[GIS] Polygon with the same points over and over

cshapefile

I am in the process of reading shapefiles (provided to us by the vendor dealing with GIS products) using a C# program and loading them into a SQL database. I first read the text for the shape and then use that text to update my geometry and geography types. And I am doing this as part of a SSIS package.

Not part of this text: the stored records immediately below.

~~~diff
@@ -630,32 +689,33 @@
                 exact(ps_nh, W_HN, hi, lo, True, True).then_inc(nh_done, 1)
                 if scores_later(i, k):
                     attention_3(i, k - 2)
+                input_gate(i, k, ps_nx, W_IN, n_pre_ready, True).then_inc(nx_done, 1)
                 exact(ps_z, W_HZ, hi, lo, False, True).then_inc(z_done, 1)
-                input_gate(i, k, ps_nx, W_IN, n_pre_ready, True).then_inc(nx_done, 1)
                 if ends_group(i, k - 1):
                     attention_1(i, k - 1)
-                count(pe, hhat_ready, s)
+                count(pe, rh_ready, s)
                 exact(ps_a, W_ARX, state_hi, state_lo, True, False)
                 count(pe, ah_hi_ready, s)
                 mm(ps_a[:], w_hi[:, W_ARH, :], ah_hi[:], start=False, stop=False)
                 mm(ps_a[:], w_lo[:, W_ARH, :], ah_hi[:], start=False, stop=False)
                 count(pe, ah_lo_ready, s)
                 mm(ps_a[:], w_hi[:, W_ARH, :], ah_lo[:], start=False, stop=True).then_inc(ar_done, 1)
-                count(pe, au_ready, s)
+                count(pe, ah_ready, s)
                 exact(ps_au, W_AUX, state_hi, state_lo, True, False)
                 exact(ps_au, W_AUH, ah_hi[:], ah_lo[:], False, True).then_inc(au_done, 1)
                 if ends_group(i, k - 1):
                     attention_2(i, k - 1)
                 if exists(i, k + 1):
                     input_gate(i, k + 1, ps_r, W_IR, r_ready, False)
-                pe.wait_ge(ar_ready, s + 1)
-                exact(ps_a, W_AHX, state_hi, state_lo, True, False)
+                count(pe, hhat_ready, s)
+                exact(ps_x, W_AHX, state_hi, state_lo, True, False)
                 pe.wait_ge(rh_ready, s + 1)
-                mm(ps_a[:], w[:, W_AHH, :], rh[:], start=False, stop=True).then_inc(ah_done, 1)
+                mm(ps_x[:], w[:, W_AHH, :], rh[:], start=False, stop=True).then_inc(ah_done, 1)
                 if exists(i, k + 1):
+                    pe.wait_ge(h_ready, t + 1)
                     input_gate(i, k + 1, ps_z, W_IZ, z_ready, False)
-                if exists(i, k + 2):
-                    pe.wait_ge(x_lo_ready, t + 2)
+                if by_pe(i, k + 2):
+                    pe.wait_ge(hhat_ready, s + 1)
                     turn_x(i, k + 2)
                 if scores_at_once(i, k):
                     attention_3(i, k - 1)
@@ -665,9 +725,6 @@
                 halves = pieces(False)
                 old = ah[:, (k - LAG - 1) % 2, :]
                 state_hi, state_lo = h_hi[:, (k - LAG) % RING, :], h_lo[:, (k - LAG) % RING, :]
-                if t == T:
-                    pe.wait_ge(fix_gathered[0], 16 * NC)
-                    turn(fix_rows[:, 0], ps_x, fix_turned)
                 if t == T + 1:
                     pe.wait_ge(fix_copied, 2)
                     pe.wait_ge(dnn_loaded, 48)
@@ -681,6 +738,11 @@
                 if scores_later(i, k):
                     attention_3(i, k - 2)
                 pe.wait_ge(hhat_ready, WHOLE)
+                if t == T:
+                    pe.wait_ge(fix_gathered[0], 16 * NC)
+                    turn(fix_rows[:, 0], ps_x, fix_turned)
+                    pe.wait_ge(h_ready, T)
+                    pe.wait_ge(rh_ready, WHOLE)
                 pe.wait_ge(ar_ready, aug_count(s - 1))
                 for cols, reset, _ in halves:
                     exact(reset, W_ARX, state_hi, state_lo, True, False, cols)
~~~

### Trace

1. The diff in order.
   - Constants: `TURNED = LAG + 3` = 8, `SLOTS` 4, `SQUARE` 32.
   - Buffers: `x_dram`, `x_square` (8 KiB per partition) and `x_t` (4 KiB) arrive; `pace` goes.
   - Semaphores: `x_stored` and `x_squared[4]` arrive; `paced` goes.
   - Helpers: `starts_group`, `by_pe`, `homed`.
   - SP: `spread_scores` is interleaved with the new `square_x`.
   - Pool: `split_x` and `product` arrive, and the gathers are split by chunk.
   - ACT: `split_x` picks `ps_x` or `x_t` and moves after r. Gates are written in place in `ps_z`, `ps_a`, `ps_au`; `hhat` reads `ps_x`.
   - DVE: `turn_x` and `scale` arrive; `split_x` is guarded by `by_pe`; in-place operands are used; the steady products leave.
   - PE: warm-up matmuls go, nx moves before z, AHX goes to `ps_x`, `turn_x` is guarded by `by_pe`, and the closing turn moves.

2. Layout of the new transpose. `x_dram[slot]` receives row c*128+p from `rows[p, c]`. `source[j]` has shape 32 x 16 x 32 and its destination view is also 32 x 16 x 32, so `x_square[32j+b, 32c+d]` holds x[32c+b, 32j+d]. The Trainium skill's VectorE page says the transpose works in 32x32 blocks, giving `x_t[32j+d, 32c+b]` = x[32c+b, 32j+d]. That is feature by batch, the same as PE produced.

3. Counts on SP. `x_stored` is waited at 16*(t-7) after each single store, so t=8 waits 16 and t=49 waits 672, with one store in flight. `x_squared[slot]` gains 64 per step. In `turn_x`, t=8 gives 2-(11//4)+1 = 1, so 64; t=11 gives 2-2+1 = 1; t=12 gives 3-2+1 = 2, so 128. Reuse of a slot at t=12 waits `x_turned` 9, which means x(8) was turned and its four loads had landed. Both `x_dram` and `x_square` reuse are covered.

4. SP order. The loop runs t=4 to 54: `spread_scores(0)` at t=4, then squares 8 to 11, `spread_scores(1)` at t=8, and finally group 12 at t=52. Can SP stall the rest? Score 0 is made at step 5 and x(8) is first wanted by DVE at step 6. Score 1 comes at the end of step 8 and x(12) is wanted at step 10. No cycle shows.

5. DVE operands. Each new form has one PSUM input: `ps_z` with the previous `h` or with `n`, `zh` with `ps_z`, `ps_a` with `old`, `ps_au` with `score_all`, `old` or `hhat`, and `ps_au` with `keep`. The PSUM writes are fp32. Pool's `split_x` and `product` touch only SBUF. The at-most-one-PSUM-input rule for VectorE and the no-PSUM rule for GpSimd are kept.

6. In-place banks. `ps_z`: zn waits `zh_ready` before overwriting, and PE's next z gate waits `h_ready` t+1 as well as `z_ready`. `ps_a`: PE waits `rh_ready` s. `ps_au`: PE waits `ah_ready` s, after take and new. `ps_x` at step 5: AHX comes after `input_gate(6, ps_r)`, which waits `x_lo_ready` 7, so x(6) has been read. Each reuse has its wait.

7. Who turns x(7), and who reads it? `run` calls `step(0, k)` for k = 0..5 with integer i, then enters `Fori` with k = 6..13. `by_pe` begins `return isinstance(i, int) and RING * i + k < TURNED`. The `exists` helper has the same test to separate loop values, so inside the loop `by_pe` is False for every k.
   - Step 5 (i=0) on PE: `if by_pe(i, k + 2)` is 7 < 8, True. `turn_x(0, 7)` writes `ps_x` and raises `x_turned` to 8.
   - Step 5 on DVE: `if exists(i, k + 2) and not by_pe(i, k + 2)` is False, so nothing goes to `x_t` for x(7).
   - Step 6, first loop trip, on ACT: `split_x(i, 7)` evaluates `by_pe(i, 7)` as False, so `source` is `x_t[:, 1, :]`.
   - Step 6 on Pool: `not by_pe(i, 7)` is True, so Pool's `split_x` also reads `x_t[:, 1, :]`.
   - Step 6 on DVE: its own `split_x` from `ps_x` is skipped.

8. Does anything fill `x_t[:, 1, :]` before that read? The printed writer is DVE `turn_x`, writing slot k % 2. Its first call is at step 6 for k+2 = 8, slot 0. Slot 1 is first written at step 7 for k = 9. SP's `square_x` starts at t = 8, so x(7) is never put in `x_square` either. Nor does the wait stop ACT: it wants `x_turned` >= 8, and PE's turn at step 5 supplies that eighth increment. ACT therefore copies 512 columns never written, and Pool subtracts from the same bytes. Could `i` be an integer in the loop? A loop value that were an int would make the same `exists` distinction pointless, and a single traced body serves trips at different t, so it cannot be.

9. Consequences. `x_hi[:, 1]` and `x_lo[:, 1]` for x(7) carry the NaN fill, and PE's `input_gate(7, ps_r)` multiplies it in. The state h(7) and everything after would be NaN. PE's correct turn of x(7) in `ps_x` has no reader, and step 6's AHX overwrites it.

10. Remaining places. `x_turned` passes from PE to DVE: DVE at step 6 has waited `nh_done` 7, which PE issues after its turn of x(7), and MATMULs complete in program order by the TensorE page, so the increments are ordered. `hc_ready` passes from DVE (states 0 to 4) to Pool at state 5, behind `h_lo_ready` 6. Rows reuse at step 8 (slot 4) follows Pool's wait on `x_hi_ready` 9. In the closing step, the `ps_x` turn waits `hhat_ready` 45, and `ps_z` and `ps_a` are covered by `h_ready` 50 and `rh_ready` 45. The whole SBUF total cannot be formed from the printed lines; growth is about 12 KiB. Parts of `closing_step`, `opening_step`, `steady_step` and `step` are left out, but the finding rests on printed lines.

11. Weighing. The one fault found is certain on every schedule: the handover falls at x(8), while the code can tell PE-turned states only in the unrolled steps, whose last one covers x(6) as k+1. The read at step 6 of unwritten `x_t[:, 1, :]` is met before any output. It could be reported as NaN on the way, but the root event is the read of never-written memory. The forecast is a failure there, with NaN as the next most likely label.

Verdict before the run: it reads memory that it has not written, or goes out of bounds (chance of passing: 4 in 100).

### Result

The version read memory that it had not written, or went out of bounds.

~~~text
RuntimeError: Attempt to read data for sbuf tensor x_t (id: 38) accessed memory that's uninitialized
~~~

My SSIS package failed on one shapefile and threw me an exception:

A .NET Framework error occurred during execution of user-defined
routine or aggregate "geometry": System.FormatException: 24305: The
Polygon input is not valid because the ring does not have enough
distinct points. Each ring of a polygon must contain at least three
distinct points.

After running some manual updates, I found the record that was giving me grief. Then I took out parts of the multi-polygon and ran individual selects on them, creating individual polygons, e.g.

SELECT geometry::STGeomFromText('POLYGON(( 118.501323586697 -20.3203577291617, 118.504216161911 -20.3220101539757, 118.502671059623 -20.3212136027048, 118.501323586697 -20.3203577291617 ))', 4326).MakeValid()

Finally, I found the polygon that was the problem shape: 'POLYGON(( 118.860739531873 -20.2274797478397, 118.860739531873 -20.2274797478397, 118.860739531873 -20.2274797478397, 118.860739531873 -20.2274797478397 ))'

I am trying to understand how to fix this so my SSIS package runs and translates and loads my SQL tables without me having to fix up anything manually. Any help will be greatly appreciated.

Best Answer

Any ETL process is about digesting data. Somewhere along your path, you are trying to digest bad data.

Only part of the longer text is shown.